Seguiu-se, então, a montagem do governo - em relação à qual tenho as minhas críticas, que serão expostas no próximo post - e o encaminhamento de ações e medidas concretas. Destaque para a recomposição dos orçamentos da educação (+25 bilhões de reais em relação a 2022), saúde (+23 bi) e infraestrutura (+11 bi), recursos que já estão sendo empregados, por exemplo, na retomada de mais de 2.400 obras paradas de creches e escolas do ensino infantil e básico, no aumento de 39% para a merenda escolar, no reajuste de até 200% nas bolsas de estudos de graduação, mestrado e doutorado, no envio de 600 milhões para estados e municípios reduzirem a fila de cirurgias e em quase 2 bilhões liberados para a para manutenção de rodovias.
Entrementes, o governo anunciou a volta do Programa Minha Casa Minha Vida, com 9,5 bilhões de orçamento, tendo como meta entregar 2 milhões de moradias até 2026; implantou o novo Bolsa Família, que começou a ser pago hoje, no valor mínimo de 600 reais, mais 150 reais para crianças até 6 anos e 50 reais por cada membro da família entre 7 e 18 anos e mulheres gestantes; e lançou, também hoje, o novo Mais Médicos, com a abertura de 15 mil novas vagas e a projeção de 28 mil profissionais fixados em todo o país até o final do ano.
Em relação às ações emergenciais, o Governo Lula III também foi extremamente eficaz, como no socorro aos índios Yanomami - com o desmantelamento do garimpo ilegal, mais de 5 mil atendimentos realizados por 100 profissionais de saúde, 5,5 mil cestas básicas distribuídas e a instalação de hospital da Aeronáutica - e no apoio às cidades vítimas da tragédia do litoral Norte de São Paulo, com envio de 120 milhões de reais e até do super navio da Marinha equipado com hospital de campanha e quase 300 leitos.
É digno de nota, especialmente para os povos que convivem com a seca, a alocação de R$ 500 milhões para a construção de 100 mil cisternas no Semiárido brasileiro, programa abandonado pelo governo anterior, e a liberação de R$ 430 milhões para mitigar os efeitos da estiagem no Rio Grande do Sul, com auxílio de R$ 4,8 mil para cada família carente afetada.

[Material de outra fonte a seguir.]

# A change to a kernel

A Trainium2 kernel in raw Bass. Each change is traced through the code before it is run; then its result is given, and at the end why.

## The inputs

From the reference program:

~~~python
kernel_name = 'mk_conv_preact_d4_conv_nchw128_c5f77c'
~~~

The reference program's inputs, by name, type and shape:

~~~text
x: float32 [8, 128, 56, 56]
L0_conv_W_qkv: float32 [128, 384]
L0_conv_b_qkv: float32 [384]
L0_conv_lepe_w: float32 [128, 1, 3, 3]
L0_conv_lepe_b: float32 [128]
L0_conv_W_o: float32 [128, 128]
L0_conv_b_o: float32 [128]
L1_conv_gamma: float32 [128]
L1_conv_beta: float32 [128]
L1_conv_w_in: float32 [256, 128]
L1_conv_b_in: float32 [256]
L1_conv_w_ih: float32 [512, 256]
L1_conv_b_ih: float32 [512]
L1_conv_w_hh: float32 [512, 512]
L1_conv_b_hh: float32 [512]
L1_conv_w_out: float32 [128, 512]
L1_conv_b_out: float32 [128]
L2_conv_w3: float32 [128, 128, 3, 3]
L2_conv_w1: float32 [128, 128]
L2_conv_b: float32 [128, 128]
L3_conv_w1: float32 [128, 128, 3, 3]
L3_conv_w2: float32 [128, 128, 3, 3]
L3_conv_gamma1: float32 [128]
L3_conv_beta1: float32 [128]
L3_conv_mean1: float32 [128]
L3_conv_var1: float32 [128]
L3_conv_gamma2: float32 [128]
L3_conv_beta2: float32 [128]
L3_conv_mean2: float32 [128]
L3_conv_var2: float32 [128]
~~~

Finalmente, não podemos deixar de registrar o aumento de 9% no salário mínimo, 3% acima da inflação, restabelecendo a política de valorização abandonada desde o golpe de 2016, e o reajuste de 39% na tabela do Imposto de Renda, o primeiro desde 2015, o qual isentará quase 14 milhões de brasileiros e brasileiras e beneficiará, sobretudo, a classe média, principal formadora da opinião pública.
Essas são algumas das ações concretas implementadas em exatos 80 dias do Governo Lula III. Elas parecem indicar que o presidente da República trabalha, de fato, para fazer um grande governo. Se será o melhor, só o tempo dirá.